Someone recently asked me if I had ever seen an estimate of the size of the market for mobile games advertising, and I confessed that I hadn’t. Newzoo estimates the size of the mobile games market at $70.3BN in 2018, and eMarketer estimates total mobile advertising spend to be at $76BN in the US alone in 2018 (growing to $113BN by 2020), but to my knowledge, no one has ever tried to estimate the size of mobile advertising spend for games — that is, the amount of money spent on mobile channels to advertise mobile games.

It’s an interesting question to try to answer using intuition and broad, sector-level statistics. Any mobile games advertiser who has ever reacted to the aggressive tactics of an unctuous mobile advertising salesperson by thinking, “this conduct must work on some people if it is being used on me” has indirectly acknowledged the massive scale of aggregate ad spend on mobile games. The odds that any salesperson’s unwanted and aggravating email, phone call, or in-person confrontation is their first or last are certainly low for a given encounter: ad salespeople are getting money from somewhere, so there must be a lot of it floating around the ecosystem.

There are two ways to approach estimating the total size of mobile games advertising spend: top-down using spend ratios and overall market size, and bottoms-up using in-game advertising revenue data.

The top-down estimate

The first place to start with a top-down estimate is with Facebook and Google, which, combined, generate the majority of mobile advertising revenue. eMarketer estimates that Google and Facebook controlled 56.8% of total digital ad spend in 2018

According to Facebook’s 2018 10-K, the company did $55BN in advertising revenue in 2018, with approximately 92% of that revenue — or $50.6BN — being generated on mobile (sidebar: this statistic is hidden deep in the 10-K, ostensibly because the increase over 2017’s 88% is attributed to higher ad load per user).

Alphabet announced $116BN in advertising revenues for 2018 in its 10-K across both Google sites and Google Network sites, but it doesn’t break this out by mobile and desktop web. eMarketer estimates mobile’s share of Google’s total advertising revenue to be 67% in 2017, but that proportion likely grew in 2018. 75% of total advertising revenues — or $87BN — seems like a reasonable assumption for the mobile share of Google’s advertising revenues in 2018.

So if Facebook did $50.6BN of mobile advertising revenue in 2018 and Google did $87BN, the total revenue for both companies is $138BN. Now two questions have to be answered with rough assumptions: 1) What percentage of that $138BN was for mobile games?, and 2) Do Facebook and Google control more of the mobile games advertising market on mobile than they do the overall mobile advertising market?

The first assumption is more straightforward to derive from intuition than the second.
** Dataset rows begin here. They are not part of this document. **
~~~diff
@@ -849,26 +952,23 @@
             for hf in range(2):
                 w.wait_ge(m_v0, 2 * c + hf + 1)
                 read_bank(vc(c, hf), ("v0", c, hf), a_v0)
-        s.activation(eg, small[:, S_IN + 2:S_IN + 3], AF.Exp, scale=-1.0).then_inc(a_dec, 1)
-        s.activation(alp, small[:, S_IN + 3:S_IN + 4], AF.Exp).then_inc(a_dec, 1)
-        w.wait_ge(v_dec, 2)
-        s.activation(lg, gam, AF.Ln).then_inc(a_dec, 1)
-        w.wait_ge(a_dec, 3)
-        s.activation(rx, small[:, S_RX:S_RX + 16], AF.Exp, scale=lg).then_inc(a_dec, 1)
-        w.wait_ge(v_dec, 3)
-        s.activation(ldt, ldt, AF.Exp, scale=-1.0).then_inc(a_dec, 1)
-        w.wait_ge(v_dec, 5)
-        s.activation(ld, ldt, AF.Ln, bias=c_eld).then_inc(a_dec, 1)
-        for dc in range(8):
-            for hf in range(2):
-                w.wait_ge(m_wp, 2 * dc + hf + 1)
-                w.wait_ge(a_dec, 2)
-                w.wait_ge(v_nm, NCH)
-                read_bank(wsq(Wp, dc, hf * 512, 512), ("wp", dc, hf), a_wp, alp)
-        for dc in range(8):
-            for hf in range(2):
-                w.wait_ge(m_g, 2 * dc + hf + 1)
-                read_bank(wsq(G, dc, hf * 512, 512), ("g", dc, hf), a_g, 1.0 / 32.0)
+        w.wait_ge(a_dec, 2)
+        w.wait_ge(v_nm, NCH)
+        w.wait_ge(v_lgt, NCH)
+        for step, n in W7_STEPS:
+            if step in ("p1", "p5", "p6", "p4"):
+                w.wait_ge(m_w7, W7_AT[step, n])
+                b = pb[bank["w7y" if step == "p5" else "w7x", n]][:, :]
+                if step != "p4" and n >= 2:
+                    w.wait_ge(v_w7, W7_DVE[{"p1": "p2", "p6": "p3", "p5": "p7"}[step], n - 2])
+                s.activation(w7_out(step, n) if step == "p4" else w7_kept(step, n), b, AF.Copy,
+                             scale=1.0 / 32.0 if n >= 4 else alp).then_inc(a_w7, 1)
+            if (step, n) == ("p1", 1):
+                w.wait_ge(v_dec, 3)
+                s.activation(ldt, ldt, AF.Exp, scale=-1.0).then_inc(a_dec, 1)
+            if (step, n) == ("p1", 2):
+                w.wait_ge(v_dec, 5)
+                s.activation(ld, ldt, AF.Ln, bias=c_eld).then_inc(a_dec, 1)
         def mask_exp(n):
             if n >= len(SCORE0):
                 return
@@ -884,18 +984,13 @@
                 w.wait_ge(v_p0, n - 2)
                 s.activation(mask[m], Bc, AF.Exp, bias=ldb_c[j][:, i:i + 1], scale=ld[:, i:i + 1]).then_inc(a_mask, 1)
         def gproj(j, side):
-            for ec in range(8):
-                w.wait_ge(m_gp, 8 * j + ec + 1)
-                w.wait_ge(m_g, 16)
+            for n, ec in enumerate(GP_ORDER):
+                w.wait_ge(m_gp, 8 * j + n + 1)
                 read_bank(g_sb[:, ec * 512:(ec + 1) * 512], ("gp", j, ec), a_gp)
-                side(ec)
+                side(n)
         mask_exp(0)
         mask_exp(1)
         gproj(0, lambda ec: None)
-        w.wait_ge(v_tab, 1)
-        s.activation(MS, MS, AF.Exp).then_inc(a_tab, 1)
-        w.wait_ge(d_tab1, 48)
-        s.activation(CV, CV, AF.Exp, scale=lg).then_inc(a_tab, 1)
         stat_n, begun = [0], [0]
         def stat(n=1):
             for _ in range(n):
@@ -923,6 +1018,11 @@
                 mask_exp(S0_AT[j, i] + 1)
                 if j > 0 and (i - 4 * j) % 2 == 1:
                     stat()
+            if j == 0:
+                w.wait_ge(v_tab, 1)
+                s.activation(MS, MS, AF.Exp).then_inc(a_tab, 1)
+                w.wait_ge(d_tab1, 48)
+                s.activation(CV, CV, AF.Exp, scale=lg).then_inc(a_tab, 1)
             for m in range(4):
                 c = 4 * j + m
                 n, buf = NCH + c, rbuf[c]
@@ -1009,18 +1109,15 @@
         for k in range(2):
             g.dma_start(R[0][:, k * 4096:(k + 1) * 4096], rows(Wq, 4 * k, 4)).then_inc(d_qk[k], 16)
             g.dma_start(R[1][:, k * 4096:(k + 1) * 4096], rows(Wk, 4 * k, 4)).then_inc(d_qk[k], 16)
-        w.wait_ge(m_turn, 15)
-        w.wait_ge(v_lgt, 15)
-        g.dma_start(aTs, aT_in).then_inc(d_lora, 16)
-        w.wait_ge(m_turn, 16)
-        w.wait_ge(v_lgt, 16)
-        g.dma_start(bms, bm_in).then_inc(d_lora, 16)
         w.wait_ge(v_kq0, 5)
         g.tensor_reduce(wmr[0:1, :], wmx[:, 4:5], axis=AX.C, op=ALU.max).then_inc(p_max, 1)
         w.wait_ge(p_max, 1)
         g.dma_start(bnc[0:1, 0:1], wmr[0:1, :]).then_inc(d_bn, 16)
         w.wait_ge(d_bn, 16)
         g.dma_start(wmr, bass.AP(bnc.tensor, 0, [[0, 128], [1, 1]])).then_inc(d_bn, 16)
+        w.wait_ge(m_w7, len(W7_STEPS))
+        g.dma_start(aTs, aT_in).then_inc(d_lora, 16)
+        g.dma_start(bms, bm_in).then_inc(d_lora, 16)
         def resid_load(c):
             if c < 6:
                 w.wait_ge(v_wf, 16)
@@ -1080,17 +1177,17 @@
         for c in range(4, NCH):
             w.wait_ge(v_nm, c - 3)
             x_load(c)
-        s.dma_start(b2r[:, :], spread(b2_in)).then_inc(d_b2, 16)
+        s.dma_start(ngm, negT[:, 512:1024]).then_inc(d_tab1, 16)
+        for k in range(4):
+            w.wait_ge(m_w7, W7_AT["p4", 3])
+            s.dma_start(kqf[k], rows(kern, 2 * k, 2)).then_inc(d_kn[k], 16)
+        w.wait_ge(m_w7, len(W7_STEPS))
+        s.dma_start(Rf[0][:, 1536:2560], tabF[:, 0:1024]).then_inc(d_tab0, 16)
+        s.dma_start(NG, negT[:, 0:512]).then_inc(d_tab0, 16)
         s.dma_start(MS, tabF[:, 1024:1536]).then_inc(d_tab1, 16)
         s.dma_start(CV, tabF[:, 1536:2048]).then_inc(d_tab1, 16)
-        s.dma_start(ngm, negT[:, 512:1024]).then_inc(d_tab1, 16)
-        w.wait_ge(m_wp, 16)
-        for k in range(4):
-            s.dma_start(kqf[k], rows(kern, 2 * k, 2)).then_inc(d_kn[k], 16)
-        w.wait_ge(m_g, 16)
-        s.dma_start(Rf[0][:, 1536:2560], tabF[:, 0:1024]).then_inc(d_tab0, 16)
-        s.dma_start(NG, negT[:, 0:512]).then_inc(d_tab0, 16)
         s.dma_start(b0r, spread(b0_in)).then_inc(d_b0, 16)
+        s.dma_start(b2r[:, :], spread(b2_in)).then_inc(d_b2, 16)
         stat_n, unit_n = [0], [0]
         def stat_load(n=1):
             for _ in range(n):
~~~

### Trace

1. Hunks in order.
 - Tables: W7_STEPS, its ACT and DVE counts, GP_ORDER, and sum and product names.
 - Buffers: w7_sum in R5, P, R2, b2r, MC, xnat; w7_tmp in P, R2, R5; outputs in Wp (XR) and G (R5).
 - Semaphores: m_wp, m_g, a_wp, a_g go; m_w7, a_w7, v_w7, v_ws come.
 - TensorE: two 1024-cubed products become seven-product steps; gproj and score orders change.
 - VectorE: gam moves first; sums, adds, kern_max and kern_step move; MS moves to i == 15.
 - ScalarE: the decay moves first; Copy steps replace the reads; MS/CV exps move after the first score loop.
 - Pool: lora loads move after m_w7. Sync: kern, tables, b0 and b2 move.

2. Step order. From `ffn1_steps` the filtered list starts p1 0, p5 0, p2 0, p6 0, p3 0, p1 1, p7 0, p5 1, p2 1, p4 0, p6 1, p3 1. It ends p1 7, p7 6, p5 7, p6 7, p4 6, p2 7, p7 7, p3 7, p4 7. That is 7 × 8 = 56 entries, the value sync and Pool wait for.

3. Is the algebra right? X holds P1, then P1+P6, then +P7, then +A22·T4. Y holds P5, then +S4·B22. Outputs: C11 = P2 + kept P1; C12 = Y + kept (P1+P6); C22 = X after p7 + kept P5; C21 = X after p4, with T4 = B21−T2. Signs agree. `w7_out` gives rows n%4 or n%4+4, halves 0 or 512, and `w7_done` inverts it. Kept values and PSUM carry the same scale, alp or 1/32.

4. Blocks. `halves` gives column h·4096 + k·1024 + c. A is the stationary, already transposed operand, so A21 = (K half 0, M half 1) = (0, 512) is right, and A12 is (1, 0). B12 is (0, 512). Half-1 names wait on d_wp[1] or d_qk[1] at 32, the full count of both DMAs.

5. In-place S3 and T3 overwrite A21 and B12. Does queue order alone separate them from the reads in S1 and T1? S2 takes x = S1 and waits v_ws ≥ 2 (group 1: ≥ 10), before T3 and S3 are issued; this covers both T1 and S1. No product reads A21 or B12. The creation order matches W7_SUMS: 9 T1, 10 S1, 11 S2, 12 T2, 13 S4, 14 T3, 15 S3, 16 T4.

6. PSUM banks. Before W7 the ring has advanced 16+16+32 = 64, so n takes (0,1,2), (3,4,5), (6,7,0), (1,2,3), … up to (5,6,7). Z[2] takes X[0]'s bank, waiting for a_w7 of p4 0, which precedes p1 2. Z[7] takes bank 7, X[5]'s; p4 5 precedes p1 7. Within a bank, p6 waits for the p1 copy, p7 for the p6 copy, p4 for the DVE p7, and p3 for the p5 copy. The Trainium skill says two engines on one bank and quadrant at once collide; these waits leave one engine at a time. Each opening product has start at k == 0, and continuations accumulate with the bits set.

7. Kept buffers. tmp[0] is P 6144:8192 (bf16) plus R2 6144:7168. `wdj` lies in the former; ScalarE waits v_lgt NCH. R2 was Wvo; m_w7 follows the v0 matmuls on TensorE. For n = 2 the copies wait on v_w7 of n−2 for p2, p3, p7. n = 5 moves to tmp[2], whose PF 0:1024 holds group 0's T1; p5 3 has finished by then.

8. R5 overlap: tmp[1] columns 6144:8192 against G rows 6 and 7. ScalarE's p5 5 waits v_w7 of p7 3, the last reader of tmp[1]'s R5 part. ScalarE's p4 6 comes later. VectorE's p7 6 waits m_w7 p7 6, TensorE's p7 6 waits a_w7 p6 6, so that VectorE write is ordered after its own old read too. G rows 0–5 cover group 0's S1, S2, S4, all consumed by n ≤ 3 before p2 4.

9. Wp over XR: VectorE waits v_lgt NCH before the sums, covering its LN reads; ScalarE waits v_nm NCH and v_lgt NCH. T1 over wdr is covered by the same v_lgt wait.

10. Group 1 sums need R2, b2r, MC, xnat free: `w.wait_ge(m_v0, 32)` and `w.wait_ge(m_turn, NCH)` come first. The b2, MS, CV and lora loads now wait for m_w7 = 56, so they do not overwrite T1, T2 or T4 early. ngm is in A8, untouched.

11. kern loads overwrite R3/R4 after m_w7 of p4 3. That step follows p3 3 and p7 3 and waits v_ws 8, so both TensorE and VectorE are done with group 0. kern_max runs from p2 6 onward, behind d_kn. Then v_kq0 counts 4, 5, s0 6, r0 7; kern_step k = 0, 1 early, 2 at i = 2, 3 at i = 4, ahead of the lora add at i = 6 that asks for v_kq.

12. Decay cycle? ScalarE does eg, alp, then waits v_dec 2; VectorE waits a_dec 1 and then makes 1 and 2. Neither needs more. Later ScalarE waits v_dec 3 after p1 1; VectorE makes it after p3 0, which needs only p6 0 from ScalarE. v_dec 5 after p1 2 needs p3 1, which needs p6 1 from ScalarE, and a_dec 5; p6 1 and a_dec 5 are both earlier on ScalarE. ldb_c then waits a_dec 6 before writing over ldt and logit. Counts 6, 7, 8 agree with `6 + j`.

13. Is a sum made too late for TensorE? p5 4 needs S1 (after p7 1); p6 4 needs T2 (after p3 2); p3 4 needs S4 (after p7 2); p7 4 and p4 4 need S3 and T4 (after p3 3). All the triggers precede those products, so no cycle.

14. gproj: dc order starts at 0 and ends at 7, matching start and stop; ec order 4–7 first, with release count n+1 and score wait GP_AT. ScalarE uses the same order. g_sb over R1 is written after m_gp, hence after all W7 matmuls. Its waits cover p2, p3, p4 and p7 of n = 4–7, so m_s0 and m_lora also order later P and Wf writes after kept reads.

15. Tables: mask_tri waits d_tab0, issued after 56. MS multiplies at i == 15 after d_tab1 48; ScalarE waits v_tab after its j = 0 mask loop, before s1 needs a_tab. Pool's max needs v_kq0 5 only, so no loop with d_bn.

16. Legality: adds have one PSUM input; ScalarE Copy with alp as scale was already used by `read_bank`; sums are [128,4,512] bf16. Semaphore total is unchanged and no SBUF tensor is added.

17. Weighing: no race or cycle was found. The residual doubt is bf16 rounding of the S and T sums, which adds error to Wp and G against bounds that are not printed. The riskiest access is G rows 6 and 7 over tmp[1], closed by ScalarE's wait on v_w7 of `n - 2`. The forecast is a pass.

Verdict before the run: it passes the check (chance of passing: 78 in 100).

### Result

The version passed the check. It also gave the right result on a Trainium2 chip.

Based on conversations with a few people that I had in writing this article, I’d estimate that mobile gaming made up 40% of Facebook’s mobile advertising revenue and 30% of Google’s advertising revenue in 2018. Why?

  • YouTube might be the best placement for brand advertising on mobile. As such, Google probably captures more brand revenue than Facebook does, meaning gaming’s share of Google ad revenue is lower than for Facebook;
  • Facebook has a longer history with gaming and seems particularly focused on it.

Using these assumptions, the mobile gaming share of each platform’s mobile advertising revenue is .4 * 50.6 = $20.4BN for Facebook and .3 * 87 = $26.1BN for Google, for a total of $46.34BN across both platforms.

The second question — whether Facebook and Google’s share of mobile gaming advertising is different than their collective share of overall mobile advertising — is deceptively perplexing. On one hand, the gaming advertisers I spoke to for this article spend between 50% and 75% of their budgets on Facebook and Google each month, which is consistent with what I’ve heard more broadly.

But on the other hand, gaming advertisers have far more choice in channels than do advertisers for D2C products and other categories of marketable mobile apps (eg. travel, dating, health, streaming, etc.). Gaming advertisers benefit from dedicated gaming inventory (or inventory that is overwhelming skewed towards gaming) on channels like Unity, Applovin, Vungle, etc. whereas other app verticals only have Facebook and Google as viable marketing channels. My best guess for the Duopoly’s share of mobile gaming advertising revenue is 45%, slightly below its overall share of mobile advertising revenue. This would put the total size of worldwide mobile advertising spend for mobile games in 2018 at $46.34 / .45 = $103BN.

The bottoms-up estimate

Attacking this problem from the other angle, we can try to estimate the total size of mobile gaming ad spend for 2018 by extrapolating out advertising revenue for some gaming apps.

In its Q4 2018 earnings report, Activision Blizzard announced that King (which runs the Candy Crush franchise) saw an average of 268MM MAUs in Q4 2018 with average MAUs per quarter for the year of 271.5MM. Newzoo estimates the number of worldwide smartphone owners at just under 3BN in 2018. Assuming that every smartphone owner opens one app at least once each month, that means that King’s MAU base reaches roughly 9% of all smartphone owners.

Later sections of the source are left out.